▶ **Task statement**:
Please state the number of lines in the listing that contain the word "releaser", and nothing else.
Content starts
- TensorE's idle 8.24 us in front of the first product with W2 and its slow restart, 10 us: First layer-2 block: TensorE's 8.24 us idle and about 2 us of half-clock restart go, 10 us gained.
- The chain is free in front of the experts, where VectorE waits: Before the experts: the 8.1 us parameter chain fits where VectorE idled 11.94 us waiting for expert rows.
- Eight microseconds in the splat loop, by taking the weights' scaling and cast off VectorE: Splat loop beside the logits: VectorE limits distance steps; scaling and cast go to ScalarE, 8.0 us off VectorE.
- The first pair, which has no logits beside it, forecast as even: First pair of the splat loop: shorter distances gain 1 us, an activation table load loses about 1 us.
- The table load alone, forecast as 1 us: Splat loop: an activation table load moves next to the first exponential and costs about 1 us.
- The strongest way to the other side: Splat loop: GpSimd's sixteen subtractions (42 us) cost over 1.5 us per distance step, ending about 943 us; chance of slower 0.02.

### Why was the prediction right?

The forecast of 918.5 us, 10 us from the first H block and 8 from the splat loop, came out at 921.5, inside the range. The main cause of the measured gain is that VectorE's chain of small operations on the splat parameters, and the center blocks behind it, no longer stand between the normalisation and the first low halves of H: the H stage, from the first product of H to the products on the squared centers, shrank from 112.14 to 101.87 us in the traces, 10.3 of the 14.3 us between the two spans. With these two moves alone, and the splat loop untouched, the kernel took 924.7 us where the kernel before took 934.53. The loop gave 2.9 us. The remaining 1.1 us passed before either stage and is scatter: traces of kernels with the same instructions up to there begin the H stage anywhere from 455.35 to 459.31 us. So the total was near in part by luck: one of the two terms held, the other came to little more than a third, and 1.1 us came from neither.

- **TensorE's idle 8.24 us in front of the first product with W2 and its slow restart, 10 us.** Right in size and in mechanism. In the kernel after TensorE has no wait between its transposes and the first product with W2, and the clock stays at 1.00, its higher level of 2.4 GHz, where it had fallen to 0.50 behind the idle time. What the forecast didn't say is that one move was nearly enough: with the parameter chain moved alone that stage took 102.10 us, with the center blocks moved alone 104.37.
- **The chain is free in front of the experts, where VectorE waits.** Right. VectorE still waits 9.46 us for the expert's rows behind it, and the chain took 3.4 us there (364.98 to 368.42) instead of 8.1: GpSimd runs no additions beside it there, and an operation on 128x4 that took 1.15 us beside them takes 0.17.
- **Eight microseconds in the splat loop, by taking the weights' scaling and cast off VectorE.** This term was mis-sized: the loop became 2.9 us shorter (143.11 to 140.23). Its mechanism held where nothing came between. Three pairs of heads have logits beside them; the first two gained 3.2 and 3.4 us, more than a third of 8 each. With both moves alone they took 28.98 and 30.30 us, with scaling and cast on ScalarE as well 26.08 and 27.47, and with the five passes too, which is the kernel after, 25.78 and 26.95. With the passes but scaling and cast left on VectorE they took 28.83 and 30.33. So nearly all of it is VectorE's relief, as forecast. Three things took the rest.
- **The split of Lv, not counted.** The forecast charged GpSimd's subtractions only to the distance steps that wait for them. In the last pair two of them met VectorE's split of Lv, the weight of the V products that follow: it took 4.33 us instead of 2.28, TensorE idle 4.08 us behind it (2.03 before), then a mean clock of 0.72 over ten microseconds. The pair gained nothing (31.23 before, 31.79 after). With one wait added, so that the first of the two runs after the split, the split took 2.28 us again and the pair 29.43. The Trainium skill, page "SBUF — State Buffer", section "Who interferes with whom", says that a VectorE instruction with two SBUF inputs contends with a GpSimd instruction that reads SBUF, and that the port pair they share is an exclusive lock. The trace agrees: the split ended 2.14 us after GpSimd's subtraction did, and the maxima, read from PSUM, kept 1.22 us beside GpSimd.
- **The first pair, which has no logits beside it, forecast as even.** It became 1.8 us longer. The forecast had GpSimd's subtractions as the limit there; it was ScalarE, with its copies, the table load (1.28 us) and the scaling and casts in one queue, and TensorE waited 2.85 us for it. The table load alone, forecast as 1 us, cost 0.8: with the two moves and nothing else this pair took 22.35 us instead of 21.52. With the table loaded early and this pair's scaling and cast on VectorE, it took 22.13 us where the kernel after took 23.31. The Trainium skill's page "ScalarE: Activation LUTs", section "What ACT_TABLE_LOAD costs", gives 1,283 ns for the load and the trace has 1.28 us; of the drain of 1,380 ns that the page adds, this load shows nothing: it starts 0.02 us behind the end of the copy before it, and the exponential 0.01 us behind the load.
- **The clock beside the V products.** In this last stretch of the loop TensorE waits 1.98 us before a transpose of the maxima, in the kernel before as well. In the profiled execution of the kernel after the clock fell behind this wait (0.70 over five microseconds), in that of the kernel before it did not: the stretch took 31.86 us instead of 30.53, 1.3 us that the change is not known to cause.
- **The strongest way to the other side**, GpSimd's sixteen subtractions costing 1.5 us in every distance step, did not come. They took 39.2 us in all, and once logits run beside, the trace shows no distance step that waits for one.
Content ends
Content starts
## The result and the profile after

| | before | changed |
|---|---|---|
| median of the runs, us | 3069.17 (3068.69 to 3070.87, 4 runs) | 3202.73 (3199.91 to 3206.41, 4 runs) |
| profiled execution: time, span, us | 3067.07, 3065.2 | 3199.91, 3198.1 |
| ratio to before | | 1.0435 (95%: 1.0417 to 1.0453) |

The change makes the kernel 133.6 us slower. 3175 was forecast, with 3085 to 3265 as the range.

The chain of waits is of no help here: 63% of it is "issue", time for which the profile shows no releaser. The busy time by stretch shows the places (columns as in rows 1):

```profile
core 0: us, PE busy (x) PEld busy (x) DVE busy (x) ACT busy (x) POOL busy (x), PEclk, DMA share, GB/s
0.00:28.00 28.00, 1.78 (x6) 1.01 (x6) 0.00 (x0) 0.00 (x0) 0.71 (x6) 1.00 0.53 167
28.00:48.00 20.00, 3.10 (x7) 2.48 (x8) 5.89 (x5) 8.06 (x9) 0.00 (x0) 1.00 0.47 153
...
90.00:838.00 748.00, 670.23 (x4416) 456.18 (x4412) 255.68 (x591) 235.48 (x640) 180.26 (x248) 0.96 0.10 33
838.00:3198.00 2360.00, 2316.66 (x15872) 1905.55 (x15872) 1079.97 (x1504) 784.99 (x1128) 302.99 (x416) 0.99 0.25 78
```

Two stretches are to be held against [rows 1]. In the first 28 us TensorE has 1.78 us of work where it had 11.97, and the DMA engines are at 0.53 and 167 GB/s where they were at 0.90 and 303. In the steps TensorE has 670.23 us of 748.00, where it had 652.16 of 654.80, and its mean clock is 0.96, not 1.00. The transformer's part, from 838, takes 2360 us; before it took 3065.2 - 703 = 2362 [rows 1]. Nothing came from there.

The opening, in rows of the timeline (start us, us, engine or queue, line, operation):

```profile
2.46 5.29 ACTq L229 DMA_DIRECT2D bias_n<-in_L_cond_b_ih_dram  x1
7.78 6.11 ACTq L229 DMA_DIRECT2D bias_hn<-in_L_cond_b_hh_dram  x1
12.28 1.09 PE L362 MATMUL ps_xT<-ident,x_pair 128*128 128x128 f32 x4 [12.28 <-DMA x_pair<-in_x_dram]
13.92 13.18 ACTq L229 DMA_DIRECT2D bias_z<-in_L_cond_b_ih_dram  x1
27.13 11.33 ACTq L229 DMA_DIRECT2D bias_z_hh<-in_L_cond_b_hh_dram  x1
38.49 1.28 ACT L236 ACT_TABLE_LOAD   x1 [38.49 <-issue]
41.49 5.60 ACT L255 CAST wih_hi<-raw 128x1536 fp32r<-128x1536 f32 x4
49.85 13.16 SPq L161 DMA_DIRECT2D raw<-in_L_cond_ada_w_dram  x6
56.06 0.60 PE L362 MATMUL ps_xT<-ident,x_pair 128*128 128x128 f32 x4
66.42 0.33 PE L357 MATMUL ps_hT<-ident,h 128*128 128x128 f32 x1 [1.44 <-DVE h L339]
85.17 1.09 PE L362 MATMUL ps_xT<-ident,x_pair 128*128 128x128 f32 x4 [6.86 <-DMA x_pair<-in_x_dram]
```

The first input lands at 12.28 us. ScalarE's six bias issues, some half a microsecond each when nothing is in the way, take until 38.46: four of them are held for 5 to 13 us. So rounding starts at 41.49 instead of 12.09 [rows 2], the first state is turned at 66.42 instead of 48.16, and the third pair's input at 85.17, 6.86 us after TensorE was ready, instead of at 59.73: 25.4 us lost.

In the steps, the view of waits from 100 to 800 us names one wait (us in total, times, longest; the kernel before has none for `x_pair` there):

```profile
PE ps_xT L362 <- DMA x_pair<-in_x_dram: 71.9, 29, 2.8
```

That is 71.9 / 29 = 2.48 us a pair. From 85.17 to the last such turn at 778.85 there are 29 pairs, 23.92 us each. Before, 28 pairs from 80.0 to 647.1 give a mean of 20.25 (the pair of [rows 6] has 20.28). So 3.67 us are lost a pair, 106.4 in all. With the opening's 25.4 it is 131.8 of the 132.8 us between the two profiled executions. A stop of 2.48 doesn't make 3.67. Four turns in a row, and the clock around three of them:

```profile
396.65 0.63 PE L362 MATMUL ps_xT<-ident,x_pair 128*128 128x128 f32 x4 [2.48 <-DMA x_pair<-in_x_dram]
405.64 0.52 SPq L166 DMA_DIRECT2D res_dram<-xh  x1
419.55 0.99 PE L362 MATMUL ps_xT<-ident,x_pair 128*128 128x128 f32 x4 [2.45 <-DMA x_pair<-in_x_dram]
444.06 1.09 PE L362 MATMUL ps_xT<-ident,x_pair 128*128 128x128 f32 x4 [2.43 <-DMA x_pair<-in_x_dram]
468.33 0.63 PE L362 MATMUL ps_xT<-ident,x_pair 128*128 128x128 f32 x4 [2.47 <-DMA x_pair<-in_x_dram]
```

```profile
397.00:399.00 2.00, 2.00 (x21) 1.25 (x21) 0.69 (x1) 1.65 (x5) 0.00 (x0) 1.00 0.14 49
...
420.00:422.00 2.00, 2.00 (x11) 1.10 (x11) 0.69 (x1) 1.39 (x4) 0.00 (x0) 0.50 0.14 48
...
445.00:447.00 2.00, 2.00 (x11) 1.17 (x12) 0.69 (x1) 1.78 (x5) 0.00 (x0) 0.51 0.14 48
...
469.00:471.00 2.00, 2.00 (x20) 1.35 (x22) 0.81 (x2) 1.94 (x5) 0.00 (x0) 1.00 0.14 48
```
Content ends
Content starts
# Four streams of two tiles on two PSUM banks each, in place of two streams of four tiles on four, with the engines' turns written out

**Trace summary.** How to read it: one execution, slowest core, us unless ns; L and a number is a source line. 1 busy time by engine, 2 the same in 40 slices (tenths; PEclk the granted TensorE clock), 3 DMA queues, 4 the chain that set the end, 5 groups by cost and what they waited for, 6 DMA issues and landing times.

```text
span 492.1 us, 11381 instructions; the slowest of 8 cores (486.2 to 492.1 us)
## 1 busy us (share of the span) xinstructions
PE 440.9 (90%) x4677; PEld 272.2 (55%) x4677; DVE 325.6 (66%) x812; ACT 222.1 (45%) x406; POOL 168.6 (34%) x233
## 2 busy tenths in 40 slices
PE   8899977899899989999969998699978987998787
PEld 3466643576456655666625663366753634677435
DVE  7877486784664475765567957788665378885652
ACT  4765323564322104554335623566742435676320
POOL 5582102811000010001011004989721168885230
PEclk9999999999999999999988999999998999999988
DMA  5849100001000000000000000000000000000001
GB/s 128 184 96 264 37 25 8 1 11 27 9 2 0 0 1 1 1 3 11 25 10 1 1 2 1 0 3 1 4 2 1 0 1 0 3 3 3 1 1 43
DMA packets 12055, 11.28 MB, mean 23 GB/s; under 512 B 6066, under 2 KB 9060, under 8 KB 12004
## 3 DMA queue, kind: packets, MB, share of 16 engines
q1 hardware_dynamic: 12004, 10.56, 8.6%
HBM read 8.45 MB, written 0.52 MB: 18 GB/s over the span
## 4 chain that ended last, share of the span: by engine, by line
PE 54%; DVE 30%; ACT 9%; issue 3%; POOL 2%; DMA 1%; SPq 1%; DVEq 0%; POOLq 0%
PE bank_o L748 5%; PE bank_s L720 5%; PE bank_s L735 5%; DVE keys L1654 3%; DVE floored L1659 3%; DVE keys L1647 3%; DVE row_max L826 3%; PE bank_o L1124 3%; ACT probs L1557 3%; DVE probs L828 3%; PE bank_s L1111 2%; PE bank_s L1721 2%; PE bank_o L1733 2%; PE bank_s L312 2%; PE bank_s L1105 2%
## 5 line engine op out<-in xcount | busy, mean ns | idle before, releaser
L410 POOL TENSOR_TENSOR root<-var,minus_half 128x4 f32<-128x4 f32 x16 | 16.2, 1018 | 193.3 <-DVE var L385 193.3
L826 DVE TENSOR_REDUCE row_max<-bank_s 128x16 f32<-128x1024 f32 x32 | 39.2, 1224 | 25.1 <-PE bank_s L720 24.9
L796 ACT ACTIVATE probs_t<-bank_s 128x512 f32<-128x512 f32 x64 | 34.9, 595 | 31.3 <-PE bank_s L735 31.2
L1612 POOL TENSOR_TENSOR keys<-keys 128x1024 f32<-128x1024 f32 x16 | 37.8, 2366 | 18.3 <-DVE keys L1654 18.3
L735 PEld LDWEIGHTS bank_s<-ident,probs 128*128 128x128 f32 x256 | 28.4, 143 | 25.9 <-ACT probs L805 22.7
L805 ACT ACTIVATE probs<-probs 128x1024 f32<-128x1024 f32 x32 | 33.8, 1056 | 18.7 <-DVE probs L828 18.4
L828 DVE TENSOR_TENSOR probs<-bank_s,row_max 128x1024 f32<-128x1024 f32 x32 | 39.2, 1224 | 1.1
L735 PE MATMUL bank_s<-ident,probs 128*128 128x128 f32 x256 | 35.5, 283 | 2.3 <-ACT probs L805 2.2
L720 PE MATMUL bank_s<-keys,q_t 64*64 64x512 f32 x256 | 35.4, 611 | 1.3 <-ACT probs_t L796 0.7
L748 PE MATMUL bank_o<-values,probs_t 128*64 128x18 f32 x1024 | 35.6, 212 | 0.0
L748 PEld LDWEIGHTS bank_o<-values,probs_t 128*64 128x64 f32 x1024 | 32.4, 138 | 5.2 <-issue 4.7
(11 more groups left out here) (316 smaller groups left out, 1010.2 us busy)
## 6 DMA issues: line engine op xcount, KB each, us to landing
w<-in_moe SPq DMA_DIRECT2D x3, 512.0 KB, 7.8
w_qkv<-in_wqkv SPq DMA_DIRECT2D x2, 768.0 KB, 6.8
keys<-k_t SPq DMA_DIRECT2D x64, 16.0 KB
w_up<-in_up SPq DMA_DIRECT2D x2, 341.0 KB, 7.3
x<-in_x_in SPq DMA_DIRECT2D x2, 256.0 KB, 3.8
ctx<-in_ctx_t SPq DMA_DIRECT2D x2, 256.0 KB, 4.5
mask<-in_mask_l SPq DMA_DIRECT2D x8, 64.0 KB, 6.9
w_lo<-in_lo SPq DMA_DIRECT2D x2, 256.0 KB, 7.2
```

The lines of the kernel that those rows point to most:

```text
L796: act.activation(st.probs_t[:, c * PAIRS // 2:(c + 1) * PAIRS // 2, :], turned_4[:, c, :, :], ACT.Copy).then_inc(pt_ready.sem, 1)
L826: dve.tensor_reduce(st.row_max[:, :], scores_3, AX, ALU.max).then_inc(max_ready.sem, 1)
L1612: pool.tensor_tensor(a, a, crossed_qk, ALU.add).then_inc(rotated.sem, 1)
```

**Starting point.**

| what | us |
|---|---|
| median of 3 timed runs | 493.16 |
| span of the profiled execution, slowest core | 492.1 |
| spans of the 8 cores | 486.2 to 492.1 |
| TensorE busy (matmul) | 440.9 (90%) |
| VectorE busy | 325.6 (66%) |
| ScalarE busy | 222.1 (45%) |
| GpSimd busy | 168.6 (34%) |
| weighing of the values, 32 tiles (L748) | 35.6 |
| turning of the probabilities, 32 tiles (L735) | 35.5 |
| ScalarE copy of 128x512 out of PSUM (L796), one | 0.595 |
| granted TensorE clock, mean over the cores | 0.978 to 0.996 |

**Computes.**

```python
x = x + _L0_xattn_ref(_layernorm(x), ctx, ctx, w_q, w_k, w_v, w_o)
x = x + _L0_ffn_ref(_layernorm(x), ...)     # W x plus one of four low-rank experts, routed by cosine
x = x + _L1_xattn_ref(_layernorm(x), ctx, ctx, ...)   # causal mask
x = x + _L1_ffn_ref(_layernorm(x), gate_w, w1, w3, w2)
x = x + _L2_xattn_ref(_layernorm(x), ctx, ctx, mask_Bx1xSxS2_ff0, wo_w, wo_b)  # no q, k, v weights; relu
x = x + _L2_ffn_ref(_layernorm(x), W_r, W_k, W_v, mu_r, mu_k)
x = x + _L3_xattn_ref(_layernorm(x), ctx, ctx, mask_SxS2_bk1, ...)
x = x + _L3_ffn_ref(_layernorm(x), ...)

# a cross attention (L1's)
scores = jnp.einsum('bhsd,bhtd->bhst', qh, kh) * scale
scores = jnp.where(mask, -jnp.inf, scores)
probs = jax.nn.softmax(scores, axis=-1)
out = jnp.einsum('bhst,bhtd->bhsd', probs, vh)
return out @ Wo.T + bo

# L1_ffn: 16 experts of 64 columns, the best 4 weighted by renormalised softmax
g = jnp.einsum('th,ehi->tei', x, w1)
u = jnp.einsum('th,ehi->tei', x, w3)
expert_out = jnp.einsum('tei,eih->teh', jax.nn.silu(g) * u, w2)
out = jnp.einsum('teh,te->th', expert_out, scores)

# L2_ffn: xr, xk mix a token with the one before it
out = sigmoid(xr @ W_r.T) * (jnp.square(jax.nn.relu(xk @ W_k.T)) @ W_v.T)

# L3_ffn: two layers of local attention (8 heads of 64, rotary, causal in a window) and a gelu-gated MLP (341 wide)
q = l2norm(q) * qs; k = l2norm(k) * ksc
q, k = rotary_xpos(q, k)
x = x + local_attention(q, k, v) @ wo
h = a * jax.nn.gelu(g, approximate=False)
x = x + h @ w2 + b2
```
Content ends
▶ **Result**:
2